Records contained in a dataset -
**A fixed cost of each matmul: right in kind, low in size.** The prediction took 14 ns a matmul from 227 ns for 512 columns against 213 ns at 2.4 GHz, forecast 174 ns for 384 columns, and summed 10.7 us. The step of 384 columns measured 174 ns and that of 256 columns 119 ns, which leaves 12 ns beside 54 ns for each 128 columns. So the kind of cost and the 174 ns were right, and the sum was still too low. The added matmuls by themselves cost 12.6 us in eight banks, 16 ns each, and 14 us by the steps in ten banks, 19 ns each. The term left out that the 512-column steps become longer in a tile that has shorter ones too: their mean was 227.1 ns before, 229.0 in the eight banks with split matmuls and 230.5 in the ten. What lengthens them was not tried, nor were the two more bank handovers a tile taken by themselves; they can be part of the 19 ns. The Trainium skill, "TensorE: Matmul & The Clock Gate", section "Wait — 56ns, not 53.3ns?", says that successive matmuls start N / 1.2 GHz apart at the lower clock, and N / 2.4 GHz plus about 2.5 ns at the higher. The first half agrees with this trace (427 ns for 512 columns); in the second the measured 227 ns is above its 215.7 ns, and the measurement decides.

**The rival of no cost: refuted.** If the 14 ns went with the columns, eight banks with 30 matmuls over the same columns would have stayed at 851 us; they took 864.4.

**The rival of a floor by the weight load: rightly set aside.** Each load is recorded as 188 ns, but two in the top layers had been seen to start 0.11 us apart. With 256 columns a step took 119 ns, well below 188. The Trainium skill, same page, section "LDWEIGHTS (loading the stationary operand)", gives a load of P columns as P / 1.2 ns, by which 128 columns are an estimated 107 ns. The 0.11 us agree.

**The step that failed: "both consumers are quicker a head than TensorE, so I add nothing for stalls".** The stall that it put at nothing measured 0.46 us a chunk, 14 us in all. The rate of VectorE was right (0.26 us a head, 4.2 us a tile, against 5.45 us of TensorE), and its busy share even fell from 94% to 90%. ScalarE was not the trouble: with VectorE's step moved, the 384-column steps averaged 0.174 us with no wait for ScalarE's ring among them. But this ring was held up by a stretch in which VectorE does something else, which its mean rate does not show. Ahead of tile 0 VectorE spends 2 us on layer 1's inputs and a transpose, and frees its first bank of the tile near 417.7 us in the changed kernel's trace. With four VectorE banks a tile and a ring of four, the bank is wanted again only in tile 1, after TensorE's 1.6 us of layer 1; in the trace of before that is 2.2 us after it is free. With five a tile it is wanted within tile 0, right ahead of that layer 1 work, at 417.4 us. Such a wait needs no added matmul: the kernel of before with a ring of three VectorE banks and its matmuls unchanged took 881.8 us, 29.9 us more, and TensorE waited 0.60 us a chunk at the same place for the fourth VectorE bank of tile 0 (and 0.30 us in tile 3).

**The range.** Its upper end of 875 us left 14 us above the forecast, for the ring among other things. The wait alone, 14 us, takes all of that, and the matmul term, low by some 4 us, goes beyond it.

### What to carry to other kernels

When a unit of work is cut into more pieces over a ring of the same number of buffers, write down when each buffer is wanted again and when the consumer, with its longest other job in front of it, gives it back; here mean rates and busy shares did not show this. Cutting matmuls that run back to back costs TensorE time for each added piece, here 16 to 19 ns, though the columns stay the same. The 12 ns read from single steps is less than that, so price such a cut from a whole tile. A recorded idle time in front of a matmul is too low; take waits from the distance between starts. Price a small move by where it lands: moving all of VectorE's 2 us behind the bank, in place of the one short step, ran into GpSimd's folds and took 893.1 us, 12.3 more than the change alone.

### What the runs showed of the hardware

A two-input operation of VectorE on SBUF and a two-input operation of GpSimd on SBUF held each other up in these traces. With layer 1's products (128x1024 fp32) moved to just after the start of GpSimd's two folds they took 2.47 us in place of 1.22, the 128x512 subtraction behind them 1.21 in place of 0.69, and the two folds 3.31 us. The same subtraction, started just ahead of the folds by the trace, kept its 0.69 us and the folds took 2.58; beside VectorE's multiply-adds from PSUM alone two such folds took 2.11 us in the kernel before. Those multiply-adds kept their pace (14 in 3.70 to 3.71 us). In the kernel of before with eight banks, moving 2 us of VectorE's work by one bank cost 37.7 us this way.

...

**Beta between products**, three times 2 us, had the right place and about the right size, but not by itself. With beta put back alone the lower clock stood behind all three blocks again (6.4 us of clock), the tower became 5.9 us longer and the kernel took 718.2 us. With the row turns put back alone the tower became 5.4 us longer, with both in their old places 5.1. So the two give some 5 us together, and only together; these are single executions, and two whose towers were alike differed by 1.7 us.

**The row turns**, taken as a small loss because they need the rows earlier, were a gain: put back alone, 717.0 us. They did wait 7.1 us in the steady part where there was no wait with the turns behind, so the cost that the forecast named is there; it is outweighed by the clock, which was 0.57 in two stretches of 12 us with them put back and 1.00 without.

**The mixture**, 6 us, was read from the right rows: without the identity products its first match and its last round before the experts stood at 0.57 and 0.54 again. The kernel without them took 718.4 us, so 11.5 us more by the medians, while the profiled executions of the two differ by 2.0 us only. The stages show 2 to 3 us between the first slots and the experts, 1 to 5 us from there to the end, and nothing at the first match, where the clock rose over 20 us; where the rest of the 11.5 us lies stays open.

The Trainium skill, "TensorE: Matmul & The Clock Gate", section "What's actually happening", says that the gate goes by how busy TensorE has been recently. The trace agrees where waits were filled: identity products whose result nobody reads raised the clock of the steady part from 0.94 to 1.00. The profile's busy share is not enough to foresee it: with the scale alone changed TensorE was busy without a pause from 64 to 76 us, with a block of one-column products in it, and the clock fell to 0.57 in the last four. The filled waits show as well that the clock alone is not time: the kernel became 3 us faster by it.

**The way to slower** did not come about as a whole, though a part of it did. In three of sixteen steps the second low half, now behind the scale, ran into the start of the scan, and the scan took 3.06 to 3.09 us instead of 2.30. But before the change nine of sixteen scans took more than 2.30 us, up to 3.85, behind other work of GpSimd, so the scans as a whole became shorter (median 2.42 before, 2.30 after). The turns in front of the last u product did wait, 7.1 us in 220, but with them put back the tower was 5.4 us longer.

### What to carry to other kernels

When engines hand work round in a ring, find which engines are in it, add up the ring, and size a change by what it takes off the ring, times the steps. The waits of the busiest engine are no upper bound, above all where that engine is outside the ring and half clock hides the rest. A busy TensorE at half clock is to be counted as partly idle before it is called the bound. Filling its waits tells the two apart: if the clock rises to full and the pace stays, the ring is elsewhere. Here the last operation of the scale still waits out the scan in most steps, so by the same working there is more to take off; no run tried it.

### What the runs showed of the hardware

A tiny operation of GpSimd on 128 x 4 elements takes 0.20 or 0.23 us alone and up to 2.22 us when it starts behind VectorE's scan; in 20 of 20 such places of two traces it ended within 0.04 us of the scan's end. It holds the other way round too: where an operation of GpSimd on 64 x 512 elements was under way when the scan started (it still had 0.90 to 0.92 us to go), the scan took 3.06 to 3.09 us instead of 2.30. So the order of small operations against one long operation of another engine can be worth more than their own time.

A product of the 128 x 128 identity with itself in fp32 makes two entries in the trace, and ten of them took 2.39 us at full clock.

Exercise -
Above this instruction are the records; retype exactly the lines from the one containing "the measurement decides." up to and including the one containing "0.11 us agree.".

Answer for this exercise -
**A fixed cost of each matmul: right in kind, low in size.** The prediction took 14 ns a matmul from 227 ns for 512 columns against 213 ns at 2.4 GHz, forecast 174 ns for 384 columns, and summed 10.7 us. The step of 384 columns measured 174 ns and that of 256 columns 119 ns, which leaves 12 ns beside 54 ns for each 128 columns. So the kind of cost and the 174 ns were right, and the sum was still too low. The added matmuls by themselves cost 12.6 us in eight banks, 16 ns each, and 14 us by the steps in ten banks, 19 ns each. The term left out that the 512-column steps become longer in a tile that has shorter ones too: their mean was 227.1 ns before, 229.0 in the eight banks with split matmuls and 230.5 in the ten. What lengthens them was not tried, nor were the two more bank handovers a tile taken by themselves; they can be part of the 19 ns. The Trainium skill, "TensorE: Matmul & The Clock Gate", section "Wait — 56ns, not 53.3ns?", says that successive matmuls start N / 1.2 GHz apart at the lower clock, and N / 2.4 GHz plus about 2.5 ns at the higher. The first half agrees with this trace (427 ns for 512 columns); in the second the measured 227 ns is above its 215.7 ns, and the measurement decides.

**The rival of no cost: refuted.** If the 14 ns went with the columns, eight banks with 30 matmuls over the same columns would have stayed at 851 us; they took 864.4.

**The rival of a floor by the weight load: rightly set aside.** Each load is recorded as 188 ns, but two in the top layers had been seen to start 0.11 us apart. With 256 columns a step took 119 ns, well below 188. The Trainium skill, same page, section "LDWEIGHTS (loading the stationary operand)", gives a load of P columns as P / 1.2 ns, by which 128 columns are an estimated 107 ns. The 0.11 us agree.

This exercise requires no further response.